“It is back to six-hour-long road trips or boat rides,” grumbled an aid worker.
Chris Kaye, WFP country director, confirmed that the service had been discontinued. The agency had started off with a fleet of 10 helicopters after Cyclone Nargis struck Myanmar on 2 and 3 May 2008. The service delivered 1,119MT of life-saving supplies, including food and shelter materials, and transported thousands of aid workers and people needing urgent assistance.
The operation was reduced to a single helicopter in recent months but continued to provide critical access to the delta not only for WFP but the entire humanitarian community as roads are often inaccessible after rains.
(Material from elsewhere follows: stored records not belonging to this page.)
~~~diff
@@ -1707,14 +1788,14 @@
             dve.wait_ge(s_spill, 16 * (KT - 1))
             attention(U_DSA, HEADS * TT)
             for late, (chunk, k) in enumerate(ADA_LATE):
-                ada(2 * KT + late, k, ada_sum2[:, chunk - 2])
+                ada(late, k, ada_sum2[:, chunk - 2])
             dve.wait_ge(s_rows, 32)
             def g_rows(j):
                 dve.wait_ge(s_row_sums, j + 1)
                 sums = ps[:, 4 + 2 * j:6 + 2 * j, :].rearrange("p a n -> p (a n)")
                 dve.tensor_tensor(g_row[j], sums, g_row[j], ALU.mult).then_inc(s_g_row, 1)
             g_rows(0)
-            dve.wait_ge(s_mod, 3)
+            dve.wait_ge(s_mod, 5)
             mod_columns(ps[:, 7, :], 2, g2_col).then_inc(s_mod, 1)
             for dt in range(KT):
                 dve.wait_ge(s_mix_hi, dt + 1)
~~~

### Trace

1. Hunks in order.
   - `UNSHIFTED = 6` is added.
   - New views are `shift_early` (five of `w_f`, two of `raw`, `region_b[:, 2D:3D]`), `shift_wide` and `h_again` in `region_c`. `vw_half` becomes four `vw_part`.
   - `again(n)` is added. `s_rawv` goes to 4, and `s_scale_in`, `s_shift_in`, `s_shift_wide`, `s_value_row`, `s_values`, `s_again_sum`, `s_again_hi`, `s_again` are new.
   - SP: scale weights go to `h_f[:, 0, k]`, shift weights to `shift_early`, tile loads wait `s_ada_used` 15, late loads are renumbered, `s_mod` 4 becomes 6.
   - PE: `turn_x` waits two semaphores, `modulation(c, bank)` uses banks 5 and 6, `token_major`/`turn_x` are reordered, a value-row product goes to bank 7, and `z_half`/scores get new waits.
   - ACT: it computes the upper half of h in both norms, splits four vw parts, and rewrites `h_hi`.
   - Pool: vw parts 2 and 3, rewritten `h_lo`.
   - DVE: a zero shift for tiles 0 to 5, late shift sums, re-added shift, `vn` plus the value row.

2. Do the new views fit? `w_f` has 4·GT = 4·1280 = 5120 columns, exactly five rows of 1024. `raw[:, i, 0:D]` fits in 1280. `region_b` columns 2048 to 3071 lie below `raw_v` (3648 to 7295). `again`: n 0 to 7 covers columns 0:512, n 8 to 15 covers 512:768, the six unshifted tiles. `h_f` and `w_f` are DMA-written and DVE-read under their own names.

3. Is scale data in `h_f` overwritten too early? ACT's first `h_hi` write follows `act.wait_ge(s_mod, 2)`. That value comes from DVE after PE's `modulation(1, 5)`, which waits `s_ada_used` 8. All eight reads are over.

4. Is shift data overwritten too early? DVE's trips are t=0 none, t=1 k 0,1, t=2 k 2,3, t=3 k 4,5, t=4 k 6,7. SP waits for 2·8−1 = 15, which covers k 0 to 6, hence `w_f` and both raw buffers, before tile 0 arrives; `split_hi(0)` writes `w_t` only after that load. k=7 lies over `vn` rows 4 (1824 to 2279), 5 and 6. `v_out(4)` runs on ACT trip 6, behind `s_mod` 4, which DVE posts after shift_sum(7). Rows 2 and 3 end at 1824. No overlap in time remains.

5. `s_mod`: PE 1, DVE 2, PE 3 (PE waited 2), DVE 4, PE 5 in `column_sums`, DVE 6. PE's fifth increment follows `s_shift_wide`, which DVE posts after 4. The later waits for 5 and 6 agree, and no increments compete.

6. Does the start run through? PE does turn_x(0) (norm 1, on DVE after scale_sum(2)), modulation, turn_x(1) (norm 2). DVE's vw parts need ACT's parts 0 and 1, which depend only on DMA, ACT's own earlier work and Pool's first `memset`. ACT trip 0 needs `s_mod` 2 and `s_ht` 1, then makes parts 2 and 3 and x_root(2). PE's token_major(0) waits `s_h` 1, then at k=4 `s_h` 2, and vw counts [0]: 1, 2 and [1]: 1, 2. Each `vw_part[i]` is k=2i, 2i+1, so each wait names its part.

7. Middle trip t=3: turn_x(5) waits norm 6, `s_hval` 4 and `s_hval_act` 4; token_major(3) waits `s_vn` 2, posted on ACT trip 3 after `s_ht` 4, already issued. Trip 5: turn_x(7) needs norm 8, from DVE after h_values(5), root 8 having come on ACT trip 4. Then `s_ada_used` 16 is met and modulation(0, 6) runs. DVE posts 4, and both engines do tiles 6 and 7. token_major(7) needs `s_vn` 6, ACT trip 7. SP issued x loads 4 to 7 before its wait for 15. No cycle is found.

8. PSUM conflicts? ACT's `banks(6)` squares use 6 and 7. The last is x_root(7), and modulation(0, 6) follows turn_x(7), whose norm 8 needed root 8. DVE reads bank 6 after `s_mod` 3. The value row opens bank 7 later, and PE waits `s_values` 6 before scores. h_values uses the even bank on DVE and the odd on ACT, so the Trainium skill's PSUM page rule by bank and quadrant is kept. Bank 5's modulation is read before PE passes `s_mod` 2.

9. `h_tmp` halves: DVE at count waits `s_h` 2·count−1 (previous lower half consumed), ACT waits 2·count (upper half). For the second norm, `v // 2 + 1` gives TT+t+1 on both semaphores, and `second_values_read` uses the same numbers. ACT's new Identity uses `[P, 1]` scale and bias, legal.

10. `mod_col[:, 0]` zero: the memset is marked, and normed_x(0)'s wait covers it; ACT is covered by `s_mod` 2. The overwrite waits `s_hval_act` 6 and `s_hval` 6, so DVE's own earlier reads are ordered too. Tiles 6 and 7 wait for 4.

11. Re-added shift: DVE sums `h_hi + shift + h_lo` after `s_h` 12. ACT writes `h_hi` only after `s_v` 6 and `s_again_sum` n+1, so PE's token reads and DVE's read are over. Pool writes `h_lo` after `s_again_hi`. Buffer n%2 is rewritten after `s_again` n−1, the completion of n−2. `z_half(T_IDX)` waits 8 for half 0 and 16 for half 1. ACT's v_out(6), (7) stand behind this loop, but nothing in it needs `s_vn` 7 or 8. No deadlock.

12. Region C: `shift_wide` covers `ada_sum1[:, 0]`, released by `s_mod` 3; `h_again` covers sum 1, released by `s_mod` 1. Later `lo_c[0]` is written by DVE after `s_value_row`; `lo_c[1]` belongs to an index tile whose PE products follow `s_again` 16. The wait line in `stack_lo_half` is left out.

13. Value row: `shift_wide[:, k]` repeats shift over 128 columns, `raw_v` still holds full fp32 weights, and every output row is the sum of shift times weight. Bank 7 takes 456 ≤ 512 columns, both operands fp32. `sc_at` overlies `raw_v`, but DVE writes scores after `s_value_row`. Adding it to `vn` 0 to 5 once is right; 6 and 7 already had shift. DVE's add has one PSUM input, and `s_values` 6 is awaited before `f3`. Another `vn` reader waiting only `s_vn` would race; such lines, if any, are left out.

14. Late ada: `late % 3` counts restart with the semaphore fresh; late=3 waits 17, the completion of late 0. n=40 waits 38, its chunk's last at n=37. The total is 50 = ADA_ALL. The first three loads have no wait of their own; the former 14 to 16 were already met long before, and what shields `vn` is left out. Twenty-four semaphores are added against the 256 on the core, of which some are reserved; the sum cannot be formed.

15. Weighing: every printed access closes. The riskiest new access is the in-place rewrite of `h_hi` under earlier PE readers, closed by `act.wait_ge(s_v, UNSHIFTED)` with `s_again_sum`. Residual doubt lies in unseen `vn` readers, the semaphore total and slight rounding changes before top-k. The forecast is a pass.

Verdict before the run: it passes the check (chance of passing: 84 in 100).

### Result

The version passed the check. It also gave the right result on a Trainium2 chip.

"The service was a great convenience also for government officials and donors conducting assessments of the various post-Nargis programmes," said Thierry Delbreuve, head of the UN Office for the Coordination of Humanitarian Affairs in Myanmar.
However, Andrew Kirkwood, Save the Children's country director in Myanmar, pointed out that the continuation of the service had to be weighed up against the fact that the relief operations in the delta were no longer in an emergency phase and “maybe the funds allocated for the air service could be better used elsewhere now”.
Aid operations, after Nargis killed nearly 140,000 people and affected 2.4 million, are now in a recovery phase, with thousands of beneficiaries.